**WHAT IS REQUIRED**:
Below are entries; output exactly the lines from the one with "- Hunk 3: the" to the one with "is now also", both included, and nothing else.

**MATERIAL PROVIDED**:
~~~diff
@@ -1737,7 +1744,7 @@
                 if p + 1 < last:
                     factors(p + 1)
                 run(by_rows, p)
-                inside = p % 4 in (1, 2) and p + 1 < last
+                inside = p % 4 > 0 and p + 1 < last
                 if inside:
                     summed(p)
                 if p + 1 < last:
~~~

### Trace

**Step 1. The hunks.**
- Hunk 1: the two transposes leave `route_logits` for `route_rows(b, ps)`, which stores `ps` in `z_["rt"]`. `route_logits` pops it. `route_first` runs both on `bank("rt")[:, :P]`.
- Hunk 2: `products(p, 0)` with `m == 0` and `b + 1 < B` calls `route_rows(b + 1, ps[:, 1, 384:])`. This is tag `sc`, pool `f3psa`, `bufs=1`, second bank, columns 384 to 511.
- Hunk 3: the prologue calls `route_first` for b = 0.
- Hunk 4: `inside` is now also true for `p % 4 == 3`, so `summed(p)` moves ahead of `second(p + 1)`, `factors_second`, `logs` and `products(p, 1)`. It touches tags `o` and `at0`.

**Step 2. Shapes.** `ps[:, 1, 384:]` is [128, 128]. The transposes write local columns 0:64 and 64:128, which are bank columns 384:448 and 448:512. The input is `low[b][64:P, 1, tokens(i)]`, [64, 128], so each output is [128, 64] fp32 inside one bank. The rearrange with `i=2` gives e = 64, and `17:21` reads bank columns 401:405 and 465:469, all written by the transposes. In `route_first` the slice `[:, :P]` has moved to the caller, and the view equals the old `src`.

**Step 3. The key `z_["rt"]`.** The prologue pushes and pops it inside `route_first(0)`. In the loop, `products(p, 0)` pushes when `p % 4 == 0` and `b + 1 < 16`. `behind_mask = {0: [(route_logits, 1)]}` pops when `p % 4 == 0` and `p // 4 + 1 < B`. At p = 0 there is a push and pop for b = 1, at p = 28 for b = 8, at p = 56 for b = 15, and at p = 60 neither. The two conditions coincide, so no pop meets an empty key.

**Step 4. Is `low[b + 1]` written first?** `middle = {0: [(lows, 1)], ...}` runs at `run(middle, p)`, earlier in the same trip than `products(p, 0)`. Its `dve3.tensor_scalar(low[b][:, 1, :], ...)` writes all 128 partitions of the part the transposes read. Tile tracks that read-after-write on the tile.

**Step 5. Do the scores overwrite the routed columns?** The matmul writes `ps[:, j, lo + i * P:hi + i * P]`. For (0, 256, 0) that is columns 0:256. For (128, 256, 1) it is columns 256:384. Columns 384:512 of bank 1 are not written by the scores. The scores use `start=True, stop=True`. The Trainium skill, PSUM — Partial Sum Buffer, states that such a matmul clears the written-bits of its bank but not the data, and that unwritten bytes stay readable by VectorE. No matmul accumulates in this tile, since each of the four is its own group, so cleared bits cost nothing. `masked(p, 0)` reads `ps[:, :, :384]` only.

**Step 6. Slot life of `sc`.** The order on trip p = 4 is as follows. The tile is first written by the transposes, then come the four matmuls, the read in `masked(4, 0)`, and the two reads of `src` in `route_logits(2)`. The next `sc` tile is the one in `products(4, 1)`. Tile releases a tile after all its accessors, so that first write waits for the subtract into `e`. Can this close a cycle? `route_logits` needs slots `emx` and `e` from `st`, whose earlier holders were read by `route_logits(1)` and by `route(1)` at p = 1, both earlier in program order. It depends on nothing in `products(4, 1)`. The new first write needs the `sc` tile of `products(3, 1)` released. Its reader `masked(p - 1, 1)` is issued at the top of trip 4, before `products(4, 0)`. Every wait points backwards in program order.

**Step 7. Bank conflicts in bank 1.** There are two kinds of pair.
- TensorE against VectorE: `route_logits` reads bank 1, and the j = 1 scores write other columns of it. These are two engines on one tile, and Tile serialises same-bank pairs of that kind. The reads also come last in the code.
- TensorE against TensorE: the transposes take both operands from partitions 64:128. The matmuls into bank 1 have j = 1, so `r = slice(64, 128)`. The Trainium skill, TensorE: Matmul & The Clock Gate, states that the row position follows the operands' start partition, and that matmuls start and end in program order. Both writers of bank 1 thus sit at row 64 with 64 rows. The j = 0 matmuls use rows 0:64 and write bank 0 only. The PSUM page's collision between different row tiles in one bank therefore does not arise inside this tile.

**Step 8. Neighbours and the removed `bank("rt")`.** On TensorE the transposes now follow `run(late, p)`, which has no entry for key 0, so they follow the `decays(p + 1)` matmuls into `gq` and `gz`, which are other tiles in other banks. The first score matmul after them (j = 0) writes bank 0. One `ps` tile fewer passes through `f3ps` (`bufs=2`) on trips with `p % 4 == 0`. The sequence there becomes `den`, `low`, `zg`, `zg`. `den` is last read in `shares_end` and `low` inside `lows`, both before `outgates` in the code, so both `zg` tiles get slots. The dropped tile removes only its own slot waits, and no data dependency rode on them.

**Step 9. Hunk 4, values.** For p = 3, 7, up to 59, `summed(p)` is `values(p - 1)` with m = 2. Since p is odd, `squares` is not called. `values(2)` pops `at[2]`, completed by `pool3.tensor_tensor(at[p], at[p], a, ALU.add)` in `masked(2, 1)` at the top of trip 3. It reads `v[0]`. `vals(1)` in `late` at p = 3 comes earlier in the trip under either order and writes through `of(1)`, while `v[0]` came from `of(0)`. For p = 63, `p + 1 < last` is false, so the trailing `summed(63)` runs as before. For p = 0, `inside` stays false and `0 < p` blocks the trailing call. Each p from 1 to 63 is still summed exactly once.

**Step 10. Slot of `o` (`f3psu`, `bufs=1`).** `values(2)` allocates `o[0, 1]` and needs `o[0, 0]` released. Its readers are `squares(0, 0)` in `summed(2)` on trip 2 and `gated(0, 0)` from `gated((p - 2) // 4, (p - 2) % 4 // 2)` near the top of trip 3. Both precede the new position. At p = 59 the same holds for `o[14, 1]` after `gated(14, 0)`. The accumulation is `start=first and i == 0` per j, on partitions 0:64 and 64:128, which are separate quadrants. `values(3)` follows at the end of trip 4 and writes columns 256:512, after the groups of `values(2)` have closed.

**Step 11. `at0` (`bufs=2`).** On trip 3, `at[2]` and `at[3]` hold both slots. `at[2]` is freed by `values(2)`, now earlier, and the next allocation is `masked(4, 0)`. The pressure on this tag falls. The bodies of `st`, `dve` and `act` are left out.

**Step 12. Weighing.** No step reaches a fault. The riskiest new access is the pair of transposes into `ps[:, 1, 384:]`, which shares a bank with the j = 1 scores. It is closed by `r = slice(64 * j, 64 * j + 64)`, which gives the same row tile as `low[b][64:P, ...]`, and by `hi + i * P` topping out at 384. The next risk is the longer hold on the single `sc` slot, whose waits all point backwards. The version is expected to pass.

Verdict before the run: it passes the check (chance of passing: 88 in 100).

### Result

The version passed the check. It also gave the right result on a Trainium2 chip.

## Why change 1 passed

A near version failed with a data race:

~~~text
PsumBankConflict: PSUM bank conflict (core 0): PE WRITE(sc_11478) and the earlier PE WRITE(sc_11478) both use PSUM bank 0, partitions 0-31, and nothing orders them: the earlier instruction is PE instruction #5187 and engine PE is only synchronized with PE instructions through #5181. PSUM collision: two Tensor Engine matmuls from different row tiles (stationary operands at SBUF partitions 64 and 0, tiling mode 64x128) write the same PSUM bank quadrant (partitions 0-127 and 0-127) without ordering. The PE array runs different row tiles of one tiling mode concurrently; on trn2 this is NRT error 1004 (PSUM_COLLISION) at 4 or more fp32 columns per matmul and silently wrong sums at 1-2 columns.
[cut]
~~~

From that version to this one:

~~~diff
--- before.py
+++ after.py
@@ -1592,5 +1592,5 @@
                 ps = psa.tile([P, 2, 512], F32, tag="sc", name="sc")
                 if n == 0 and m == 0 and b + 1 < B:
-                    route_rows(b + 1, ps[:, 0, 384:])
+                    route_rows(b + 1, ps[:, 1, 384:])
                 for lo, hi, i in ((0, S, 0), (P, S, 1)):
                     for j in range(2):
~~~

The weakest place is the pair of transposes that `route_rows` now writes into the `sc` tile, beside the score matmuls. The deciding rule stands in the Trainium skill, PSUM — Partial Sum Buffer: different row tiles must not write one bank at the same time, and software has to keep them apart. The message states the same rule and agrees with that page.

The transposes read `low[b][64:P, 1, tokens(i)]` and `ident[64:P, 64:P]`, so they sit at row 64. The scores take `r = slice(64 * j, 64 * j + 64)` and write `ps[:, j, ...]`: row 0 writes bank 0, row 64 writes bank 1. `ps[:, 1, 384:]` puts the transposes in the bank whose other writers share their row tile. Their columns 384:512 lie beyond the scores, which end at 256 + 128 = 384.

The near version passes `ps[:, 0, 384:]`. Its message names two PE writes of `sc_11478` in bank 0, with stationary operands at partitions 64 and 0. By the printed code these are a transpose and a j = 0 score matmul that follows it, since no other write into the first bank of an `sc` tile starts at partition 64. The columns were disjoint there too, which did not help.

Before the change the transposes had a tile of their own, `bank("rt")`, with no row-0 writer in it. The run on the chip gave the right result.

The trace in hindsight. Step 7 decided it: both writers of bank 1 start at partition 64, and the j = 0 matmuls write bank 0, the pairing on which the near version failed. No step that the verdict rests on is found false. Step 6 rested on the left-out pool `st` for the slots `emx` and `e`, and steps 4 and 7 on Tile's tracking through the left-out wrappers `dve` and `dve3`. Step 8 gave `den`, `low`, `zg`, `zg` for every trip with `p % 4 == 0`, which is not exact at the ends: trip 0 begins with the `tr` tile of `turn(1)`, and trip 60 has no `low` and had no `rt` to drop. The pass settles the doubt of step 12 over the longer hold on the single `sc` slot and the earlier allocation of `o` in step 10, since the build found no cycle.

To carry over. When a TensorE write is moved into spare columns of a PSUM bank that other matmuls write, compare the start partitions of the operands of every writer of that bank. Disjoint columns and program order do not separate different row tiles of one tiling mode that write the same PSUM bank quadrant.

**COMPLETED EXERCISE**:
- Hunk 3: the prologue calls `route_first` for b = 0.
- Hunk 4: `inside` is now also true for `p % 4 == 3`, so `summed(p)` moves ahead of `second(p + 1)`, `factors_second`, `logs` and `products(p, 1)`. It touches tags `o` and `at0`.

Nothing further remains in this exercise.